Twenty seven states and counting. That’s the number of legislatures across the U.S. that have adopted Benefit Corp laws for business incorporation. Another 10 states are expected to move ahead in the next year.

Michigan has had proposed legislation since 2010 and would have been the third state in the nation to adopt the law. The House bills will expire at year-end. Supporters say Michigan businesses are missing out on social impact investing valued in the trillions in the U.S.

Benefit Corp legislation allows businesses to make socially responsible goals such as environmental and community sustainability a legal part of their incorporation. It would add to the options for business incorporation, such as LLC, S-Corp, LLP, Non Profit 501(c)(3), that have been added to law over the years as market demands warrant them.

Rep. Vicki Barnett, D-Farmington Hills, introduced House Bill 4615 and 4616 in 2010. Her time representing the 37th House District expires at the end of 2014 with term limits. She and Rep. Wayne Schmidt, R-Traverse City, have reintroduced the bill since 2010. Sen. Mark Jansen, R-Gaines Township, introduced legislation in the Senate.

“People more and more are beginning to vote with their dollars,” Barnett said. “Social impact investing has really boomed in the last 20 years, so we must understand that people will invest where their values are. In most other states, legislatures and chambers have jumped on board.”

Why hasn’t Michigan moved ahead with the legislation? That’s a question Method cleaning products company asked this year after speaking at the Mackinac Policy conference. They said the lack of Benefit Corp status in Michigan was one reason why they did not incorporate here.

The answer? One side says the proposed legislation would cast the wrong image on current businesses, painting socially responsible companies as less than those with Benefit Corp status. The other side says it is a “myopic” view in Michigan that is stalling the law.

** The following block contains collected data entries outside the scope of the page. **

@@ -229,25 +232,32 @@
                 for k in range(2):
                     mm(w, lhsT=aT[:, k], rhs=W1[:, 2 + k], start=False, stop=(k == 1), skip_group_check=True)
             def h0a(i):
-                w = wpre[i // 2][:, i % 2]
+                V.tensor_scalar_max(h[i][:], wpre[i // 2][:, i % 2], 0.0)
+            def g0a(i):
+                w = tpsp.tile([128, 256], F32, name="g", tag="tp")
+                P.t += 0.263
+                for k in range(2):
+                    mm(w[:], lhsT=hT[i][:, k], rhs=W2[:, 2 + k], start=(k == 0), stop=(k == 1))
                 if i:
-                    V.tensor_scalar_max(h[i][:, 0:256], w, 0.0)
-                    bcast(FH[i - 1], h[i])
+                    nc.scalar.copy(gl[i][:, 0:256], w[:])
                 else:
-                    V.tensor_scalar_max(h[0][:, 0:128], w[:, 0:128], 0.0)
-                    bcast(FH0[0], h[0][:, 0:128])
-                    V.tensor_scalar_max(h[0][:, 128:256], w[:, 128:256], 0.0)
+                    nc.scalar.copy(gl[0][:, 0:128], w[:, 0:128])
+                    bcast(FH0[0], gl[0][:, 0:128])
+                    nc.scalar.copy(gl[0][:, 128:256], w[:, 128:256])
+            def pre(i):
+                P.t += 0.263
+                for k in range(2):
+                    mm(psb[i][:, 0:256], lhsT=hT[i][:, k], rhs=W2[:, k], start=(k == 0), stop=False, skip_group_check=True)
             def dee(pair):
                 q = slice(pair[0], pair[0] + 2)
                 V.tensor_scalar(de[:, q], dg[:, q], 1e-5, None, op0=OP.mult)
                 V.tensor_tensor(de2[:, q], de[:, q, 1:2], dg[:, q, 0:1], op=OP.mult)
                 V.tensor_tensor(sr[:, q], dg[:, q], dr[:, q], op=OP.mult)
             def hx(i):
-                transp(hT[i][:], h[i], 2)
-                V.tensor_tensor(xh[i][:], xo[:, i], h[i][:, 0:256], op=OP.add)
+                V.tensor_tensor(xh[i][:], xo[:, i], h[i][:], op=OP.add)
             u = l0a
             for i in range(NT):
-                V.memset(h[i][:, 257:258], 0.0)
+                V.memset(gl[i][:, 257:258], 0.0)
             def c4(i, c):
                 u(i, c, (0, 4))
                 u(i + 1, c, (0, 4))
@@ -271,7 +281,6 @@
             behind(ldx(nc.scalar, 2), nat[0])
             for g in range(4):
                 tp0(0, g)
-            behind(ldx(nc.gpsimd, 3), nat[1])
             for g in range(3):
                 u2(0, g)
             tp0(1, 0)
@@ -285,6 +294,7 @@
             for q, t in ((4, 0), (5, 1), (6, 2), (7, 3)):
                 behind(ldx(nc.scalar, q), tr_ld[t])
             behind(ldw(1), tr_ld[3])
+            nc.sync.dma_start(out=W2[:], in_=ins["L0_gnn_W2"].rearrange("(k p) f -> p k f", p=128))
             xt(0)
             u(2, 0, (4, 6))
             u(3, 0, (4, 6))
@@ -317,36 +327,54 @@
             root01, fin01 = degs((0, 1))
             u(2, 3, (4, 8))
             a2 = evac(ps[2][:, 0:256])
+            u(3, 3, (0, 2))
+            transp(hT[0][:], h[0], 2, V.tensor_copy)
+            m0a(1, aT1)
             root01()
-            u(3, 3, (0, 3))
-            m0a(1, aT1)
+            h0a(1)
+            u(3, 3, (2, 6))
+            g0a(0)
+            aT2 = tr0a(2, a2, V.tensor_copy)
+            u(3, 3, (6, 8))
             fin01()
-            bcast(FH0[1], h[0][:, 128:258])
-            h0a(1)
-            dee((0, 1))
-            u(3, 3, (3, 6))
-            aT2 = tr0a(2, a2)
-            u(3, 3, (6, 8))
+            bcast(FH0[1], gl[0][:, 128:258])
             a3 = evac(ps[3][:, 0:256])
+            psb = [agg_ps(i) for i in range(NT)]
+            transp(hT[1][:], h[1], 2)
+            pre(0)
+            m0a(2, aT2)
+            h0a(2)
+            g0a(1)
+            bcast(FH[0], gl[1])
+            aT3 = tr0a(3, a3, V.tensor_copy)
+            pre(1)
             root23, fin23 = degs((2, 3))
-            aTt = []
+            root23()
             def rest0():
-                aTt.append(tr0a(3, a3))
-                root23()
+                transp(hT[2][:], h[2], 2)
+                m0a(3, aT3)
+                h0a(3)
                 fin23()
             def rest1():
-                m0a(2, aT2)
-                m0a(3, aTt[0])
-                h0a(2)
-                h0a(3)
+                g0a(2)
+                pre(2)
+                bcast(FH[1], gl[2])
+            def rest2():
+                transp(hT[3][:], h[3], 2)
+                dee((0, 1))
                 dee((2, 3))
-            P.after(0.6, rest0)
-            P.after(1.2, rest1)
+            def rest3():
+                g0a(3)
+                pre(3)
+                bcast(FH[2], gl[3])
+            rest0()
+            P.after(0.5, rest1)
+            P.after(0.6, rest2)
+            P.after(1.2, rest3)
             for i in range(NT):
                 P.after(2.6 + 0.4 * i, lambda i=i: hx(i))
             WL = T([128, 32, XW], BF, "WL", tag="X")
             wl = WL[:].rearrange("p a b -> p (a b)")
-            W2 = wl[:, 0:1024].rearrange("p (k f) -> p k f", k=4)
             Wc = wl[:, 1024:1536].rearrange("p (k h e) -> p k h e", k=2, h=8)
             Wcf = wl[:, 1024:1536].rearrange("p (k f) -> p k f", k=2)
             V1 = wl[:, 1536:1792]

Here is some background from benefitcorp.net:
Benefit Corporations: 1) have a corporate purpose to create a material positive impact on society and the environment; 2) are required to consider the impact of their decisions not only on shareholders but also on workers, community and the environment; and 3) are required to make available to the public an annual benefit report that assesses their overall social and environmental performance against a third party standard.

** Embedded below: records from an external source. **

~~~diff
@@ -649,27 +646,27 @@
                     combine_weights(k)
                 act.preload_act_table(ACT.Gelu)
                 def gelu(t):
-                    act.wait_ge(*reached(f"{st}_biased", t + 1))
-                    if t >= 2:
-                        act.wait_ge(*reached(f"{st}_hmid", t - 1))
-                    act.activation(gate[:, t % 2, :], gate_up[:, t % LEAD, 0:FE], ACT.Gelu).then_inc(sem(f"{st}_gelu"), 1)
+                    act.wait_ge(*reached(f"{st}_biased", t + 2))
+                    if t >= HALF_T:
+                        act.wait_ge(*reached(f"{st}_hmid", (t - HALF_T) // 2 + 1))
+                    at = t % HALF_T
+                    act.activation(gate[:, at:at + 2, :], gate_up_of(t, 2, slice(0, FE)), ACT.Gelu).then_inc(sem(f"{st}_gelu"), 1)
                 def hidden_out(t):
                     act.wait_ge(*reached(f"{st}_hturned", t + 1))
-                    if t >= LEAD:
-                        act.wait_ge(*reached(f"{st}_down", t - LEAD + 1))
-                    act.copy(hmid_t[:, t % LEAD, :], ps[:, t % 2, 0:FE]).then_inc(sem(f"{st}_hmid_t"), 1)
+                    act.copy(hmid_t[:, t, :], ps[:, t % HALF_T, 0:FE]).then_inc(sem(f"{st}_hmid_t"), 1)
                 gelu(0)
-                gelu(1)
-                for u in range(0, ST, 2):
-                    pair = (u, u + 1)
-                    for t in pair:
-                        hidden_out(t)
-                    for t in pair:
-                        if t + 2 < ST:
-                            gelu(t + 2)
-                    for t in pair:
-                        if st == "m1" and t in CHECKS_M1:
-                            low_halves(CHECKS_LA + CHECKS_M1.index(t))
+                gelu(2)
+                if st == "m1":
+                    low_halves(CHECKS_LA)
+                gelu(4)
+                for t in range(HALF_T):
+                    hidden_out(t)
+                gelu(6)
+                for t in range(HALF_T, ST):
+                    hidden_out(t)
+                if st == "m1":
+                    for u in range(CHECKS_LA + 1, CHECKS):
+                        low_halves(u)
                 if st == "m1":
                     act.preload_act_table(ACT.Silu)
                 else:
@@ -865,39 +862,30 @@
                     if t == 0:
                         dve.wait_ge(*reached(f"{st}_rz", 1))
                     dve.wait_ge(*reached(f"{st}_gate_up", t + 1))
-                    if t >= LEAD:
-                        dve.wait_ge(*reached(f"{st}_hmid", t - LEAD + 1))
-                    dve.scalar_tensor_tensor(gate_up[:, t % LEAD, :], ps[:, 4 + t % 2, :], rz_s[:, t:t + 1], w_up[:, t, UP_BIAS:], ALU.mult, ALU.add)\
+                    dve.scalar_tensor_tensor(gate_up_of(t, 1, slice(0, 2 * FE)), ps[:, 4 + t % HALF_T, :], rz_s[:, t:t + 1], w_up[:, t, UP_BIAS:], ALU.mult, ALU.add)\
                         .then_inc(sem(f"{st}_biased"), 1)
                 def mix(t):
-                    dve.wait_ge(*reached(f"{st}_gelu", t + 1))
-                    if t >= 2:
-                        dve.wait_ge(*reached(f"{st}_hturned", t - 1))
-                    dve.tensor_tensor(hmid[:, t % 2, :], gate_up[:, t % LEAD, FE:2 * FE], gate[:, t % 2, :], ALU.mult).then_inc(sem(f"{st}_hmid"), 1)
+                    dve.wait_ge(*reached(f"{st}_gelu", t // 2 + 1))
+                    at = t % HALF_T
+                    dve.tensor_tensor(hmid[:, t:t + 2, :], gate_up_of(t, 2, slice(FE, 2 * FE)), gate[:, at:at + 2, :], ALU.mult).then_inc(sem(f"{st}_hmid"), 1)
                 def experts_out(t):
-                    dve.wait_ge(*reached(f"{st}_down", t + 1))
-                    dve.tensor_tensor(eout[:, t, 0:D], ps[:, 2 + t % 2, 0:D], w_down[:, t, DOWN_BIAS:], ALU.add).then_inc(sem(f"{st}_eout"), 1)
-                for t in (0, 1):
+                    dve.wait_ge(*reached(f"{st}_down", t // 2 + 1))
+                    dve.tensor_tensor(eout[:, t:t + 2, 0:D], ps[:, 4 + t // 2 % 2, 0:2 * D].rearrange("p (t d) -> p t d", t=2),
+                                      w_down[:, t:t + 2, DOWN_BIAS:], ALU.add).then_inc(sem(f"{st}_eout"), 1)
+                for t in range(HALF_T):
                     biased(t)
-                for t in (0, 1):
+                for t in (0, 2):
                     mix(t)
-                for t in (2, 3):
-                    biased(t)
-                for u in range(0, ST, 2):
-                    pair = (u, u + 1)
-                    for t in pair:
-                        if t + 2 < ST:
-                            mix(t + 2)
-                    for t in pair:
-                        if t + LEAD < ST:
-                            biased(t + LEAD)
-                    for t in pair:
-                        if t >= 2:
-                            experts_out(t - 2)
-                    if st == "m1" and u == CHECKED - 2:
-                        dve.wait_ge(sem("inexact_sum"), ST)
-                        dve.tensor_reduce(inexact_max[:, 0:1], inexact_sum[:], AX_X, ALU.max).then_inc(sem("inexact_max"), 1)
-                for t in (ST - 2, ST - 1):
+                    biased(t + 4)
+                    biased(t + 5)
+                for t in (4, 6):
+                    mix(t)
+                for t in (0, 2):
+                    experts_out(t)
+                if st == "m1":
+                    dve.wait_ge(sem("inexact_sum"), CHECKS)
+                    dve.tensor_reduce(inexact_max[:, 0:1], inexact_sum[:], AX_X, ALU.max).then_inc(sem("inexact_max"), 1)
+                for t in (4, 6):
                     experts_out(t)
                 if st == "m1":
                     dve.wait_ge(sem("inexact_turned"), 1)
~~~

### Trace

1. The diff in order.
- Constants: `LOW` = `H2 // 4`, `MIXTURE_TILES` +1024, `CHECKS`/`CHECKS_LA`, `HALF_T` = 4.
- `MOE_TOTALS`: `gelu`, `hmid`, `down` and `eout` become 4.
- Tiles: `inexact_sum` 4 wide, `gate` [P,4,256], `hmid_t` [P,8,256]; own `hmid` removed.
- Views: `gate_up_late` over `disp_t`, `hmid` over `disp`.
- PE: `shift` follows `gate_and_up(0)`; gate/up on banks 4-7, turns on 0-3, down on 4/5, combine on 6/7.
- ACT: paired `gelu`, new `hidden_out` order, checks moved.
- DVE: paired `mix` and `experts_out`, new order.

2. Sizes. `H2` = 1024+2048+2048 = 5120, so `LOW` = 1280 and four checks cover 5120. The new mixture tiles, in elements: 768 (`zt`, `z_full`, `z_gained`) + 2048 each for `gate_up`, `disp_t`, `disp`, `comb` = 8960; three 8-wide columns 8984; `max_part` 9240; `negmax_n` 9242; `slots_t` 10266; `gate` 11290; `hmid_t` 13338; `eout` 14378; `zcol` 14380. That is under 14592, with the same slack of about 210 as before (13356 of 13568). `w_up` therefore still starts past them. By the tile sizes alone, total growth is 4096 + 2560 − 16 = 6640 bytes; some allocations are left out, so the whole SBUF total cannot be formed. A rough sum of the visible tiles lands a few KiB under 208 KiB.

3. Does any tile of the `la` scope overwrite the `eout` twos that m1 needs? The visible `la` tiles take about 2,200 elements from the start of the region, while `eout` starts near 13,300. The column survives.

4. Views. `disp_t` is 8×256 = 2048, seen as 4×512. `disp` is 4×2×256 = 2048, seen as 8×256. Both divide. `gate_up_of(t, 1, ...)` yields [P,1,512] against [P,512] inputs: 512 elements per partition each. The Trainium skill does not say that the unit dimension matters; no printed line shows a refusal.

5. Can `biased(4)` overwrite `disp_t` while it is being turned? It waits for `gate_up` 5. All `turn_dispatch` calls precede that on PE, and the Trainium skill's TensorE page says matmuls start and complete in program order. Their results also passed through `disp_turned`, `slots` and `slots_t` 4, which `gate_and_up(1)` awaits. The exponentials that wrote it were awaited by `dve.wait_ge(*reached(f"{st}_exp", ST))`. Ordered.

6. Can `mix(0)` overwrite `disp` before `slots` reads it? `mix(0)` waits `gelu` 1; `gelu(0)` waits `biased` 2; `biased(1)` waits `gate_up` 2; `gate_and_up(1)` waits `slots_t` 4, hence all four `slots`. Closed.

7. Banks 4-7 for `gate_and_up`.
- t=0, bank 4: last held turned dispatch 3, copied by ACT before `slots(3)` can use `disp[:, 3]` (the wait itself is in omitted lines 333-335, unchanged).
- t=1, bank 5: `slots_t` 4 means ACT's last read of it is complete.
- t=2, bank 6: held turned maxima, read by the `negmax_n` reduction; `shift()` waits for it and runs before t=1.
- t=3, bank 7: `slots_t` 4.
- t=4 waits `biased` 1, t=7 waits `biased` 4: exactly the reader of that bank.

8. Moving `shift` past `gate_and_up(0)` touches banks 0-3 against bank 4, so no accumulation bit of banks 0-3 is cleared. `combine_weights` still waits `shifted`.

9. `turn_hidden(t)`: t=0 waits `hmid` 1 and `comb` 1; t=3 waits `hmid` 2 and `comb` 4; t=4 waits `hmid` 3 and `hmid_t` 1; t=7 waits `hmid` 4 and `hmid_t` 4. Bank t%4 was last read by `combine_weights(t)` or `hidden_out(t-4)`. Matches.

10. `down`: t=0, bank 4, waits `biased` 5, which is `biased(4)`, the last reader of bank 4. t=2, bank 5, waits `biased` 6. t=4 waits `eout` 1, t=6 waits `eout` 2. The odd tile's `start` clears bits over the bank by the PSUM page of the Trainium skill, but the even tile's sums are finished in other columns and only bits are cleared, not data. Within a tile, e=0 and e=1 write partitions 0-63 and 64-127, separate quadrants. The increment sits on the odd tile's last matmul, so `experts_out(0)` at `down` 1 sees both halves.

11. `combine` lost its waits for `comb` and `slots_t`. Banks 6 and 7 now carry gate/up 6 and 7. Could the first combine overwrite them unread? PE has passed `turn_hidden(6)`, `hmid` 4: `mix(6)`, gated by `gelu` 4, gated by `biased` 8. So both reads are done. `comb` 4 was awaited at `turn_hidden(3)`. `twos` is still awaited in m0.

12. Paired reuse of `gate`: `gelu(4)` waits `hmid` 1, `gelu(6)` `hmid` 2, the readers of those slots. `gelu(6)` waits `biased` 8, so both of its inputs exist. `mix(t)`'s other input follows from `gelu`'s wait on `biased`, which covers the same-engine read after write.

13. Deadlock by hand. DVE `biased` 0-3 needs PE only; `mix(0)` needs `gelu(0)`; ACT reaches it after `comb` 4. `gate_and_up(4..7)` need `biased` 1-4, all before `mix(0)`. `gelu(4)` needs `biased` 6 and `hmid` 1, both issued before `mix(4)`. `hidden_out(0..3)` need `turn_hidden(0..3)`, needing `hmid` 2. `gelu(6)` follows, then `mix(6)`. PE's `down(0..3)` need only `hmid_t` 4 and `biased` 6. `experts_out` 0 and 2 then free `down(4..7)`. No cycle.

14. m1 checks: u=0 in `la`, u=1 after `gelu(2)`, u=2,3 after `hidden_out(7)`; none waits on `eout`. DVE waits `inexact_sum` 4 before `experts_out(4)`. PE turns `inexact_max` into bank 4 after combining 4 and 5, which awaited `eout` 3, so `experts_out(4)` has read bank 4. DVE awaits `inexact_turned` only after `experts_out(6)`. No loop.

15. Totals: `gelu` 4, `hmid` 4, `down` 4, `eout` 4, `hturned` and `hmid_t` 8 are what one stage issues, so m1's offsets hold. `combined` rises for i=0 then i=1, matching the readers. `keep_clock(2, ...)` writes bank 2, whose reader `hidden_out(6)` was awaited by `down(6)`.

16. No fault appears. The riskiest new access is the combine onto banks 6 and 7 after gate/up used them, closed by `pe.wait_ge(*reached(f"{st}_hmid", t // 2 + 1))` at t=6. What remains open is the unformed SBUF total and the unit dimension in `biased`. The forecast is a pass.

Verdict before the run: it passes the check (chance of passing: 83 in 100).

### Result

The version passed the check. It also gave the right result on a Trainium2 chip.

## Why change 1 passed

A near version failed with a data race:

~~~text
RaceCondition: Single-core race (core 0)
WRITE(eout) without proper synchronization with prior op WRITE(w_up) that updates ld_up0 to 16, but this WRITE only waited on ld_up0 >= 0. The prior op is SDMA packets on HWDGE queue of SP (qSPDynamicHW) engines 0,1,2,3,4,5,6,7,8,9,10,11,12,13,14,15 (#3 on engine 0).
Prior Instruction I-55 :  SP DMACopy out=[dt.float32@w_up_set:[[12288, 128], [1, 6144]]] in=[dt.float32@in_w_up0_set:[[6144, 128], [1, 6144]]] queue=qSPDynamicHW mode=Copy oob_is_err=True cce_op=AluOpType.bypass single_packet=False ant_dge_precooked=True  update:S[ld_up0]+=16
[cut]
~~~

Becoming a benefit corporation gives entrepreneurs and investors an additional choice when determining which corporate form is most suitable to achieve their objectives.

In a nutshell, the legislation allows directors of companies to make decisions that follow the goals of the company that are not solely based on profit. It also protects them from shareholder lawsuits. Current Michigan law allows investors or shareholders to sue, for injunctive relief, directors not deemed to be making decisions beneficial to the bottom line. Benefit Corp legislation also ensures the continuance of original company goals in the event of an acquisition or sale. Equally important, supporters say, the law provides transparency for investors and the public through an annual report assessing social and environmental performance.

Gabe Wing, director of Safety and Sustainability at Herman Miller.

Gabe Wing, director of Safety and Sustainability at Herman Miller.

Turning a big public company into a Benefit Corp, however, is seen by many as too cumbersome. Getting two thirds of shareholders to approve changes in articles of incorporation just has “too many hurdles,” said Gabe Wing, director of Safety and Sustainability at Herman Miller.

“I’m not an expert, but I think there are a lot of hurdles there. For a company like Herman Miller, changing articles of incorporation, that’s a huge obstacle, a lot of legal hurdles. Just a tough transition process for a company that is not privately held.”

For a newly formed company it makes sense, Wing continued. “You are recognizing as a company that you have an obligation to do more than just make money. When you think about maximizing shareholder/stakeholder value, the way that our company looks at it, if you’re not working on sustainability you are probably not maximizing shareholder/stakeholder value.”

He said that for privately held or new companies, “it is one way to make those values front and center and visible to everybody.”

Herman Miller has long believed that sustainability and profitability aren’t mutually exclusive. It has been an advocate of environmental responsibility since 1953, when then CEO D.J. De Pree said, “We will be good corporate neighbors by being good stewards of the environment.”

Herman Miller in 2013 attained its tenth consecutive listing on the Dow Jones Sustainability World Index. The index comprises the top 10 percent of the largest stocks in the Dow Jones Global Indexes in terms of their sustainability and environmental practices.

According to its website, Herman Miller tracks its progress toward sustainability, as well as the costs associated with it, on a number of fronts. “Our corporate environmental goals are a key metric of our business success, and our current CEO’s compensation is based, in part, on progress toward those goals. In 2012, almost $2.3 million dollars made it to our bottom line, the result of waste prevention and recycling, conservation programs, and market energy purchases,” the website states.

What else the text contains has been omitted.